The flow of our Document and its processing

Let’s begin to follow the steps to set up the AWS architecture.

Necessities: Your AWS Account.

Step 1: Create an IAM Role

Create a Role with a trusted entity as Lambda Function and Textract.
Attach Policy:
a. S3Readonly Access
b. Textract FullAccess
c. CloudWatch Full Access
Name the role of the LambdaS3Textract role.

Step 2: Create a Cognito User pool and Identity Pool

Create a User pool with name, email, and password information.
Create a forget password policy.
Enable email for sending OTP for new user registration.
Create Identity Pool and specify the User pool details.
Once the pool is created it will create 2 service roles
a. Authenticated-User Role
b. Unauthenticated-User Role
Select the Authenticated-User Role and attach the policy to allow access to S3.

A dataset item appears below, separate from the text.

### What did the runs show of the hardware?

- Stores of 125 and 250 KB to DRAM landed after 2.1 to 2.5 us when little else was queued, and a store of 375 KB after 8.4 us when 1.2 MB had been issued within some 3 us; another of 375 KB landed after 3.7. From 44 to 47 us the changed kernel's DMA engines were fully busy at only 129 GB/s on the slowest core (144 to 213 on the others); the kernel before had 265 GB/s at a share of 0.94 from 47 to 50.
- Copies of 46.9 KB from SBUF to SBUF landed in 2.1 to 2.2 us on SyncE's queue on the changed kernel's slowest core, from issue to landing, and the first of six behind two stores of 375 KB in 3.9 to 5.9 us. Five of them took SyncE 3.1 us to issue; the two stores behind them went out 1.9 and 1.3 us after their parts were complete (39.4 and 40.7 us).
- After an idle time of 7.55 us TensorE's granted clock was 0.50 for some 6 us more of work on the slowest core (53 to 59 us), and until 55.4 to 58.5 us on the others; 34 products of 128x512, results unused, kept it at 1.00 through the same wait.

Step 3: Create S3 Bucket for Web Hosting Application

Launch the S3 bucket in the region that you are hosting your services.
Once the Bucket is launched go to properties and enable static web hosting.
Get the source code from the GitHub.
Please change the identity-pool id and User pool information.

Step 4: Create an S3 Bucket for Uploading Files and Storing Documents.

Create the Input folder and update this key in Code.

Step 5: Create a Lambda Function

Create a Lambda Function with Python 3.8
Select Author from Scratch.
Attach the role that we have created in Step 1.
Get the Lambda code from the GitHub.
Add trigger.
a. Select S3.
b. Select Bucket name.
c. Specify the key.
d. PUT request as a trigger.
e. Specify “.pdf” as the suffix.
Increase Timeout time to 5 mins.
Increase memory allocated to 256MB ( Can be according to your use case and complexity of the algorithm in the process).

Textract Call and Algorithm to segregate documents

for id, info in Dict.items():
 for k in info:
 if(Value_item==info[k]):
 key=id
 sub_key=info[k]
 break

When a document is uploaded in the specified bucket successfully. It triggers the Lambda Function. Textract API is called by the Lambda function which returns JSON format output of the Text extracted from the document.

Since this is done for Institution documents that need to be organized and segregated based on year and subject, The Logic is to match the text extracted from the document and match it to the list of keys. This will give us the directory structure to have these documents organized.